Why does the soil in the garden turn green and how to deal with it. Why is the soil covered with moss and what to do about it


Air does not circulate

There is a fence around the perimeter of the dacha area, trees or shrubs are densely planted - factors that reduce ventilation. In a greenhouse, the effect is multiplied if you do not ventilate it periodically. This leads to water retention and the soil turns green. It’s not uncommon for summer residents to disrupt soil aeration themselves. Regular walking compacts the soil. In such soil, air circulation and moisture absorption into deeper layers are disrupted. Violation of the structure leads to stagnation of water and the appearance of a green coating on the surface. The density of the soil can only be restored by loosening and digging, and you can add sand or black soil to give it airiness.

Basic methods of struggle

There are several methods with greening:

  1. Replacing the top layer;
  2. Reducing soil acidity levels;
  3. Mulching;
  4. Rational crop rotation in a greenhouse.

Replacing the top layer


Replacing soil will require a lot of effort and time

Complete or partial replacement of soil in a greenhouse is the most radical way to combat greening. This is quite a costly event both in terms of time and effort.
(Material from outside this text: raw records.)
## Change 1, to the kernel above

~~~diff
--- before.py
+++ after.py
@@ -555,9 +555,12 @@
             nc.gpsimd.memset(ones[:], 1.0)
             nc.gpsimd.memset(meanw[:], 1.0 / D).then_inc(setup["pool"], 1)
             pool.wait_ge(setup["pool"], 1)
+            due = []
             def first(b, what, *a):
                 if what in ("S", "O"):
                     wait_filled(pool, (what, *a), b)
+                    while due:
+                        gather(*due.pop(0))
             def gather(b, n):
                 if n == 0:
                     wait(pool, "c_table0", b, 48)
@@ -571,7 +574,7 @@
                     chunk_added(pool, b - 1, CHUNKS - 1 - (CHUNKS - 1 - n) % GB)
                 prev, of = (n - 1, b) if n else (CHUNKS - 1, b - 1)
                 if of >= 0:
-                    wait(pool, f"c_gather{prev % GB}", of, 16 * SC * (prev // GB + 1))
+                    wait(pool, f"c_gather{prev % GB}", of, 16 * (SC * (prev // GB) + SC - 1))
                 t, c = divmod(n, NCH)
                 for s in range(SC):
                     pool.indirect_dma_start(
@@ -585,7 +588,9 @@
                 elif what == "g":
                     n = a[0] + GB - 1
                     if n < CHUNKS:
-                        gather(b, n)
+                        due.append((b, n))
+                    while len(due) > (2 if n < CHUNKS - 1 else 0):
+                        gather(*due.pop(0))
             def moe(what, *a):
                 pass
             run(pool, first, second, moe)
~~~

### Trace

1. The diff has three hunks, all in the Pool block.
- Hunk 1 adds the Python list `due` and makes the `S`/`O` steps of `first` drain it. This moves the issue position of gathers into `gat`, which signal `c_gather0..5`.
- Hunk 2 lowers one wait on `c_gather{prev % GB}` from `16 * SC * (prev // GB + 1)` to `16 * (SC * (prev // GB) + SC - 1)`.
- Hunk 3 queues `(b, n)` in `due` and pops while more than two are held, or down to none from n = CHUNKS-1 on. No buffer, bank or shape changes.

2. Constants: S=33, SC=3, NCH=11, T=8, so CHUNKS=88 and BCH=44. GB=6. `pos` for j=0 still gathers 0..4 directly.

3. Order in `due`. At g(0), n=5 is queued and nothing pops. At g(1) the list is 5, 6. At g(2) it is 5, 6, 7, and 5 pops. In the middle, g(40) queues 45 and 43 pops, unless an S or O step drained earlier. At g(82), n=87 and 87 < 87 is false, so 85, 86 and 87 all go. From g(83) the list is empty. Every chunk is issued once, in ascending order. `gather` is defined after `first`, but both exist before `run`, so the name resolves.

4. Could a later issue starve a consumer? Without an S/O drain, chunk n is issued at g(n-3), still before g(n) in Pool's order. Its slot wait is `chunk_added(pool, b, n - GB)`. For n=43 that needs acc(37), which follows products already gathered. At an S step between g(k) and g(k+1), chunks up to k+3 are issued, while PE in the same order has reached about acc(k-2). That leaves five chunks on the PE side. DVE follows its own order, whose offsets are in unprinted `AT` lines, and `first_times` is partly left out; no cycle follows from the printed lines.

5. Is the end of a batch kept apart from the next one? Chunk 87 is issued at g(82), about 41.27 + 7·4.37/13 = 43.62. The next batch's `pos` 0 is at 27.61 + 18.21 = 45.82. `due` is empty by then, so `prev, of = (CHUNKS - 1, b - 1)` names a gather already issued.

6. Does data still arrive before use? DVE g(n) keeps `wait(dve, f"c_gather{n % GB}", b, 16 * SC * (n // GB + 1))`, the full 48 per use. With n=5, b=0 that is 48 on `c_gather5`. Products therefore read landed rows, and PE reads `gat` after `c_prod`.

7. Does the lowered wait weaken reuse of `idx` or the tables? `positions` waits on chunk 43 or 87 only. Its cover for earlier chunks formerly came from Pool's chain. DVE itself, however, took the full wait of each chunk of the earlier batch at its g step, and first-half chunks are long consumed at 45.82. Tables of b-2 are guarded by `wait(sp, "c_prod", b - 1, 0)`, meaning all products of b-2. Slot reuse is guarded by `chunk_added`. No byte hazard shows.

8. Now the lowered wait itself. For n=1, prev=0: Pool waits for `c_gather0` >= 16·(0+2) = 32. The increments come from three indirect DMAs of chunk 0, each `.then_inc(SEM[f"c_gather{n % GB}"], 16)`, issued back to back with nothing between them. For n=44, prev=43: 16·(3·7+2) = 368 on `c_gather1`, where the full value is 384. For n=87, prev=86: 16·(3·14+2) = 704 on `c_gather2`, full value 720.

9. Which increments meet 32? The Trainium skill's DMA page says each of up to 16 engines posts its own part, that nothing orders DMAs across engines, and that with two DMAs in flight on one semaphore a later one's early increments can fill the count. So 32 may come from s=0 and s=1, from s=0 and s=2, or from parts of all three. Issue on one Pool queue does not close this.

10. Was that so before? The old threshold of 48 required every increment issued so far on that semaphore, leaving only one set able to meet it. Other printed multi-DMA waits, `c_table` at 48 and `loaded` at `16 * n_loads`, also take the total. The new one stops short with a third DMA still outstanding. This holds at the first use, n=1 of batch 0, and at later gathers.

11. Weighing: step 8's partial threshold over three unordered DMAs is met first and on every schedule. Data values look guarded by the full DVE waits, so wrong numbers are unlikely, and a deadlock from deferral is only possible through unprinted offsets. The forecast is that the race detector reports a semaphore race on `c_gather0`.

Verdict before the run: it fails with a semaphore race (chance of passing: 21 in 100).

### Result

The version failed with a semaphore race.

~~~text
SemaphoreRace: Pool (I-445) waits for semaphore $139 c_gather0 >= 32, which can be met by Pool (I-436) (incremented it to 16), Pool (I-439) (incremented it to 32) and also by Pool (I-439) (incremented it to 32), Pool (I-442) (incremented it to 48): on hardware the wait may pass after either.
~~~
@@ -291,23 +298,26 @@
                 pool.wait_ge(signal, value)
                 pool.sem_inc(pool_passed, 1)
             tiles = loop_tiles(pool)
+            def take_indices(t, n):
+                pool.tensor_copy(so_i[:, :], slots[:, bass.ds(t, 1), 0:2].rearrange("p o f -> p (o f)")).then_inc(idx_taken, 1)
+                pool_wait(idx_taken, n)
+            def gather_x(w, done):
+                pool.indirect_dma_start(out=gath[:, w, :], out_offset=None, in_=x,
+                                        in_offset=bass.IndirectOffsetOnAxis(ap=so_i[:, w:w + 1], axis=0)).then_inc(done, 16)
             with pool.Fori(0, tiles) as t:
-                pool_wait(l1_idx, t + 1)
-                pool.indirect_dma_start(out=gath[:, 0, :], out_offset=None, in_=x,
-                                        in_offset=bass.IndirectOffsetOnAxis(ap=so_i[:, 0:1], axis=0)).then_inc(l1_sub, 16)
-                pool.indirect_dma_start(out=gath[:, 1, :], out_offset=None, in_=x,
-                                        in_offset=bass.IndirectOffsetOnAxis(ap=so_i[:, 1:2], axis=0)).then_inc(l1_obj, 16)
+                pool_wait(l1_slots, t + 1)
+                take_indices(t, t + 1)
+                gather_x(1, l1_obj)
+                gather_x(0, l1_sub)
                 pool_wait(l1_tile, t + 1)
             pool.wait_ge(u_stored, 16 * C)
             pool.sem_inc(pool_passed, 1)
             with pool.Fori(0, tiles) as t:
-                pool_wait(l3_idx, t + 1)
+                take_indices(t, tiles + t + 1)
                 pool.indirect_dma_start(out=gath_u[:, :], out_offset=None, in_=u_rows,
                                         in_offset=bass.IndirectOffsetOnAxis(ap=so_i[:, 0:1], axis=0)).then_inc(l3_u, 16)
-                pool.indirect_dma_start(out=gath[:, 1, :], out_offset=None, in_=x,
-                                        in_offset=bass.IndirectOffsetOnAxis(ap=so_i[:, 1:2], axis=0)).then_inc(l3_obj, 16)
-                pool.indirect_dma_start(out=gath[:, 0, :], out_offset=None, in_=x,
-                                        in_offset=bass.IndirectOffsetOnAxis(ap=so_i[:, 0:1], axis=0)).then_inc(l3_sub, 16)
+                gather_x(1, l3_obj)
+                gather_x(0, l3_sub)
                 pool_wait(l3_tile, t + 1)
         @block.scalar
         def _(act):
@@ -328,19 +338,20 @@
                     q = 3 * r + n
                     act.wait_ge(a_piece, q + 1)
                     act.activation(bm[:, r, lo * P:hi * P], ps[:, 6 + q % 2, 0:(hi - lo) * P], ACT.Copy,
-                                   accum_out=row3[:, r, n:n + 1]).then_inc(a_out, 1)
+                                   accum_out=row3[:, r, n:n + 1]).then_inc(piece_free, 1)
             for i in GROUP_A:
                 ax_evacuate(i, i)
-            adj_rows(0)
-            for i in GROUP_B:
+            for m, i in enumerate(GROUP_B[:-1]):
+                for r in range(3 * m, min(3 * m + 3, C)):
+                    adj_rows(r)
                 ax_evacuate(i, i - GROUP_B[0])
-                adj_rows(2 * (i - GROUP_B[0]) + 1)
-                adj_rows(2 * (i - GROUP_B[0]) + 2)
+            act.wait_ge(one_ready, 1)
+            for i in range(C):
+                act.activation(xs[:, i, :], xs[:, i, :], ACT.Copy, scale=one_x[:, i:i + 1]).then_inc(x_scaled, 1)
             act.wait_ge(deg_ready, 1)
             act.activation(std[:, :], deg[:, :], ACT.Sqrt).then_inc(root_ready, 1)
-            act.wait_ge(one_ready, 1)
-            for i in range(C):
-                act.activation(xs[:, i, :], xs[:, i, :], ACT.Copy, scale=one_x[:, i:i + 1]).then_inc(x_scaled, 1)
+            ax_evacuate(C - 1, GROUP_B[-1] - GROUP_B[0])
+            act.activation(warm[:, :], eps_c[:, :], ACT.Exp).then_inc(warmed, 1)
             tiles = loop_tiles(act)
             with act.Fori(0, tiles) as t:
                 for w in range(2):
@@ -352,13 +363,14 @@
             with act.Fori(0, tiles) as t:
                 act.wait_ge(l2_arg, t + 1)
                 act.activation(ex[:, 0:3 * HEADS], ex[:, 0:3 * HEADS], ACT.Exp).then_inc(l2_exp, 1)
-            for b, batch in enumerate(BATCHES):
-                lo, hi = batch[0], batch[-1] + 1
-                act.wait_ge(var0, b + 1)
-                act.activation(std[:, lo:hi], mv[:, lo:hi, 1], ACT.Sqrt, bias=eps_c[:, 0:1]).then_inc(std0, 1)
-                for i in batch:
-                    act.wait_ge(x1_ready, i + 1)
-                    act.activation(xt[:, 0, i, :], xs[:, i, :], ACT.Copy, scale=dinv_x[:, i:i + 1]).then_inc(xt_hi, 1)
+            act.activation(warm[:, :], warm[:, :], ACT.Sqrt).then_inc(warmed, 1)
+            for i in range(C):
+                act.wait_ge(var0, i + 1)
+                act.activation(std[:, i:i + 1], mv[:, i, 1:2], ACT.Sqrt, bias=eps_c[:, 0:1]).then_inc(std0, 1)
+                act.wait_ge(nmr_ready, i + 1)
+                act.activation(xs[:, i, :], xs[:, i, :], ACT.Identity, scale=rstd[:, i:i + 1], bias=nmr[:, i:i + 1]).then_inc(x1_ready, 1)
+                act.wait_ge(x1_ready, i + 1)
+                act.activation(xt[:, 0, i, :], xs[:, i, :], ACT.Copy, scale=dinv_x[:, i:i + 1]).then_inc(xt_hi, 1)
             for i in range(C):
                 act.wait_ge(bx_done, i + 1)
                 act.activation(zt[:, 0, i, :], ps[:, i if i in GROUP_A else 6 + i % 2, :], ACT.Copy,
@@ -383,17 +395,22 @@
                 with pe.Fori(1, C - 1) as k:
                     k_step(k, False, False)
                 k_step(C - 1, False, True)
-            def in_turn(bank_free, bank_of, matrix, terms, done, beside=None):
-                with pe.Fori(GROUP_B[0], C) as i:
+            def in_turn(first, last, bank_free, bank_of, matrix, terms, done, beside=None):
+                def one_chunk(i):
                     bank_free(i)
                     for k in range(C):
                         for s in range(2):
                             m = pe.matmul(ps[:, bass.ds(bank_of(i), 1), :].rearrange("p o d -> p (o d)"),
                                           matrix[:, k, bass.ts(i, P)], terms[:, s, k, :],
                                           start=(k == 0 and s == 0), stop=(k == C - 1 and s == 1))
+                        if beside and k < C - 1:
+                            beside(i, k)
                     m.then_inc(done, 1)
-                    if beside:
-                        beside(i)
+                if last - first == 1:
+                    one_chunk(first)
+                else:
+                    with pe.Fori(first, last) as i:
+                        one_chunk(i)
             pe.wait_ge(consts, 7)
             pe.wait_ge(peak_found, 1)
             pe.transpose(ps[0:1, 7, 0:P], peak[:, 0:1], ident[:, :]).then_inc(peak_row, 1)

It should be used if all other methods have not been effective. Such soil replacement should be carried out either in the fall, after there are no plants left in the greenhouse or greenhouse, or in the spring, before planting seedlings.

How to replace soil:

  • remove the top layer of soil, at least 0.3 m thick ;
  • treat the remaining surface with quicklime;
  • After about a day, the lime must be quenched with ordinary water;
  • the entire surface of the soil on which the lime was slaked must be very carefully whitened;
  • leave the soil in a whitewashed state for two to three days;
  • After the soil has completely dried, a new, fresh one is brought in and laid.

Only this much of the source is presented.